Z transu wyciągnęło ją dopiero zamknięcie się drzwi przez blondwłosą kobietę. Elaine wzdrygnęła się, wyciągając widelczyk i wbijając go w ciastko. Szybko je zjadła. Przeznaczyła jedynie parę sekund na nacieszenie się w spokoju jego smakiem, płacąc szybkim ruchem kartą, a następnie podnosząc się z zamiarem wyjścia.
Wtem jednak zauważyła kątem oka czyiś ruch, lecz zanim mogła zareagować już zdążyła poczuć jak na kogoś wpada. A przynajmniej wpadłaby, gdyby nie jej gwałtowny ruch ręką, który pozostawił szparę, między nią a (jak się okazało) mężczyzną. Uniosła swoją głowę nieznacznie do góry, przeszywając go wzrokiem. Z jej gardła wydobyło się warknięcie, udało jej się je jednak stłumić, kiedy zdała sobie sprawę z tego, że najwyraźniej nie miał ukrytych zamiarów i po prostu na siebie wpadli. Nieco się uspokoiła.

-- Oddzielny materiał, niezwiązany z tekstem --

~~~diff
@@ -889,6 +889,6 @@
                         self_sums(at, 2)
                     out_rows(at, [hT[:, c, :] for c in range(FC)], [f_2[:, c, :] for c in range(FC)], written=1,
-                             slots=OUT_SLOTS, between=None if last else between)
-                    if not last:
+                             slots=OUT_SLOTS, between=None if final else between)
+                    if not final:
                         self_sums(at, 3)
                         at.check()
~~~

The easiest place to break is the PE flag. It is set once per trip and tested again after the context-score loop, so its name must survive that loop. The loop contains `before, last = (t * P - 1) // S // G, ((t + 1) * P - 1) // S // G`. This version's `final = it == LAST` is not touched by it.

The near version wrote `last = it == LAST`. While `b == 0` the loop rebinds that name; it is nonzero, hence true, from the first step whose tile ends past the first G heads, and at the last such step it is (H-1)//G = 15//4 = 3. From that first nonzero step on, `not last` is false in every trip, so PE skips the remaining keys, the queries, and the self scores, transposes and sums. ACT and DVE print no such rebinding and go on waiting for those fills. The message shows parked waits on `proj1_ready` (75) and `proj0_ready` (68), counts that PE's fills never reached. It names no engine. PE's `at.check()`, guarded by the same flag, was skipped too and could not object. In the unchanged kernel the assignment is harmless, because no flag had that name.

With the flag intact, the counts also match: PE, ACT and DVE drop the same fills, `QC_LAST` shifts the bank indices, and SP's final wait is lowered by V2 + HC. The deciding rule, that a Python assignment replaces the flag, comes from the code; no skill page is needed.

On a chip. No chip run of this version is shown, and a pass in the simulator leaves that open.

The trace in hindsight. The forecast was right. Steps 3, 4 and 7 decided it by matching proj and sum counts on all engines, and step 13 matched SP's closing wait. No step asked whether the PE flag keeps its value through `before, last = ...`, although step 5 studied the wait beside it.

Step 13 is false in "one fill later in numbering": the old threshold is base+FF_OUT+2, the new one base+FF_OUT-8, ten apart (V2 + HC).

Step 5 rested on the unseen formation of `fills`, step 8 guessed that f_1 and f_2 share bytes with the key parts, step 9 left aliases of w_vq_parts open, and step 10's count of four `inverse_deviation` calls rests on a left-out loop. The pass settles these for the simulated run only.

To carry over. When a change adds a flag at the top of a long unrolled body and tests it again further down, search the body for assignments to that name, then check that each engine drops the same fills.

— Jeśli mi wybaczysz – powiedziała uśmiechając się delikatnie i nieco odsuwając go ręką, aby go wyminąć. Nie przeprosiła, ale takowych przeprosin nie wymagała również od niego. Deal? Deal. Wolałaby jak najszybciej zapomnieć o tym, że wpadła właśnie na nieznajomego mężczyznę.
Karo?
Od Karo, 20.07.665
OdpowiedzUsuńDziewczyna poszła. Tak po prostu, bez żadnych skropułów, ulotniła się z miejsca zdarzenia. Karo w sumie też musiał już iść, wyszedł z kawiarni, odnalazł wzrokiem srebrnego sedana i odjechał. Jechał dłuższą chwilę, przełączając między różnymi radiami, słuchając wszystkich możliwych wiadomości. Jak na szefa mafii, musiał być doinformowany. Dojechawszy do siedziby swojej małej organizacji, nie tracił dużo czasu i od razu wparował do budynku. Wszyscy przywitali go w ciszy, bez zbędnego podawania rąk, czy innych takich.
- Jakieś specjalne informacje? Oprócz tego, że za rok wszyscy umrzemy - zapytał się entuzjastycznie.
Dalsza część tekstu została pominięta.